Liu Jinyuan, Xue Lei, Zhen Fuxi, Luo Jinhua
Department of Thoracic Surgery, Jiangsu Province Hospital, the First Affiliated Hospital of Nanjing Medical University, Nanjing, China.
Medicine (Baltimore). 2017 Nov;96(47):e8929. doi: 10.1097/MD.0000000000008929.
The role of the chemoradiation therapy (CRT) and chemotherapy (CT) in the treatment of esophageal carcinoma (EC) remains controversial. Therefore, we conducted this meta-analysis to compare the efficacy and safety of CRT with CT in the treatment of EC patients.

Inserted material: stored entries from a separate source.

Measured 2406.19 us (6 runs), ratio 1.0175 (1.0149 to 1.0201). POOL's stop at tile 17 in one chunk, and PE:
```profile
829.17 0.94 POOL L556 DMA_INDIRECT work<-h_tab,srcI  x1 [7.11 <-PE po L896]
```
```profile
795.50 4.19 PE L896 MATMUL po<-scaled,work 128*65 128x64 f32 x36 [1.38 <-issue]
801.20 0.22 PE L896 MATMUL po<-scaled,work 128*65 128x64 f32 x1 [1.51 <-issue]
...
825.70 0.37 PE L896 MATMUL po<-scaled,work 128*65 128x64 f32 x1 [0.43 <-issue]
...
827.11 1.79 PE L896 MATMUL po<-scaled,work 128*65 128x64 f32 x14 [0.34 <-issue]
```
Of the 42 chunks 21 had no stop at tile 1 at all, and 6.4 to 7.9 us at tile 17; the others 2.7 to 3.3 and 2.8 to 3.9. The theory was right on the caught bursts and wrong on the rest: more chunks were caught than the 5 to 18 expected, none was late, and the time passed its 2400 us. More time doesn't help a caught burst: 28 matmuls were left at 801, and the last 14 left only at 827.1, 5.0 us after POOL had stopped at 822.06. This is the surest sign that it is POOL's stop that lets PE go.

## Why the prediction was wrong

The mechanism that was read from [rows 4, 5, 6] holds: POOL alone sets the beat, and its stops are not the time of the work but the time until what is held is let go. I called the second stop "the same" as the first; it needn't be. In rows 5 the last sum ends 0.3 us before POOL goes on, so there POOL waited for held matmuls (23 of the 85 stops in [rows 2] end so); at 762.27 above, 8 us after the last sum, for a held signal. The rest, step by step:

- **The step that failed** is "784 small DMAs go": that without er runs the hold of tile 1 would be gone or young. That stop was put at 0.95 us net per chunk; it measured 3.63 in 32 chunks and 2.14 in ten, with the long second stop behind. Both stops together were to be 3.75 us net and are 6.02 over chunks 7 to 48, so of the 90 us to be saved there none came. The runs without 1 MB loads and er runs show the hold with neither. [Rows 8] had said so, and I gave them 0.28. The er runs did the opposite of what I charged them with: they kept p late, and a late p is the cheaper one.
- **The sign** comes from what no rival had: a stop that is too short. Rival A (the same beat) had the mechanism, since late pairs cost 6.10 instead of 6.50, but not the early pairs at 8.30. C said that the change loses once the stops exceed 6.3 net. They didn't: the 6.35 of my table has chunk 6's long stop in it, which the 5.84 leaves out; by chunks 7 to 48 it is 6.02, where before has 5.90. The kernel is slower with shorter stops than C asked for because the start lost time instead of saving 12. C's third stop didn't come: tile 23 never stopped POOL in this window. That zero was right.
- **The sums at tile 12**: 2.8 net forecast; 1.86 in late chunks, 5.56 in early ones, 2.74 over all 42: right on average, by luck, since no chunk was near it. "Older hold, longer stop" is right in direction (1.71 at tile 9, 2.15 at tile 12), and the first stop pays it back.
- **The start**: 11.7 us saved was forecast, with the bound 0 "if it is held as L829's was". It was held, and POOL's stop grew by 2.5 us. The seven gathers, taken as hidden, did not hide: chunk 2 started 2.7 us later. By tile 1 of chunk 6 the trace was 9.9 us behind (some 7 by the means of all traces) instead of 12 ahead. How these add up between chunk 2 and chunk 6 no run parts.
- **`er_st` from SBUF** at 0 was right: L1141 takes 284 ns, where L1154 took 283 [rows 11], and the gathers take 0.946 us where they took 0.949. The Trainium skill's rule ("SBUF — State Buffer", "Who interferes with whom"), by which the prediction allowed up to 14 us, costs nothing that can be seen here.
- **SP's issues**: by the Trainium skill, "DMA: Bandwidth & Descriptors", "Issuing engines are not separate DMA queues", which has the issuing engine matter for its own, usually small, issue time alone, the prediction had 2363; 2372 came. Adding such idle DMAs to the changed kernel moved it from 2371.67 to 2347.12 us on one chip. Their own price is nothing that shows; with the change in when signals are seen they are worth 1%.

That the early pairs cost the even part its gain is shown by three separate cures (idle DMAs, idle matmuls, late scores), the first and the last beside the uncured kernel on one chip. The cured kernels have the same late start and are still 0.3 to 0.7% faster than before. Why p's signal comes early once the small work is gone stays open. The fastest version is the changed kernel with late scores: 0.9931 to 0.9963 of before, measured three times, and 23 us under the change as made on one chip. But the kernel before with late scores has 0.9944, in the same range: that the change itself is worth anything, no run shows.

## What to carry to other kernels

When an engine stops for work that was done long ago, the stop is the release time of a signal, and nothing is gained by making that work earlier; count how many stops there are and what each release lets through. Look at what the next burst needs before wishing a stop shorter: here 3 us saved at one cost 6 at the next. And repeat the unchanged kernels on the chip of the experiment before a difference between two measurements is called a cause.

PubMed, Embase, Web of Science, and The Cochrane library were systematically reviewed for randomized controlled trials (RCTs) that compared CRT with CT. Outcomes included overall survival (OS), progression-free survival (PFS), pathological complete response (pCR), R0 resection, recurrence rate, mortality rate, and adverse events. Pooled estimates were expressed with hazard ratio (HR) with 95% confidence intervals (95% CIs) and risk ratio (RR) with 95% CIs.
Eight RCTs involving 1274 patients were included in this meta-analysis. Compared with CT, CRT was not associated with significantly improved OS (HR = 0.91, 95% CI: 0.82, 1.01; P = .072) and PFS (RR = 3.62, 95% CI: 1.10, 11.95; P = .035). The pCR rate and R0 resection rate were significant higher in the CRT group than that in the CT group (RR = 3.62, 95% CI: 1.10, 11.95, P = .035; RR = 1.18, 95% CI: 1.09, 1.27, P < .001; respectively). EC patients who received CRT had a higher mortality rate (RR = 2.50, 95% CI: 1.14, 5.48; P = .022) than those treated with CT, and the incidence of grade 3 or 4 adverse events was similar between the 2 groups (RR = 0.91, 95% CI: 0.62, 1.32; P = .612).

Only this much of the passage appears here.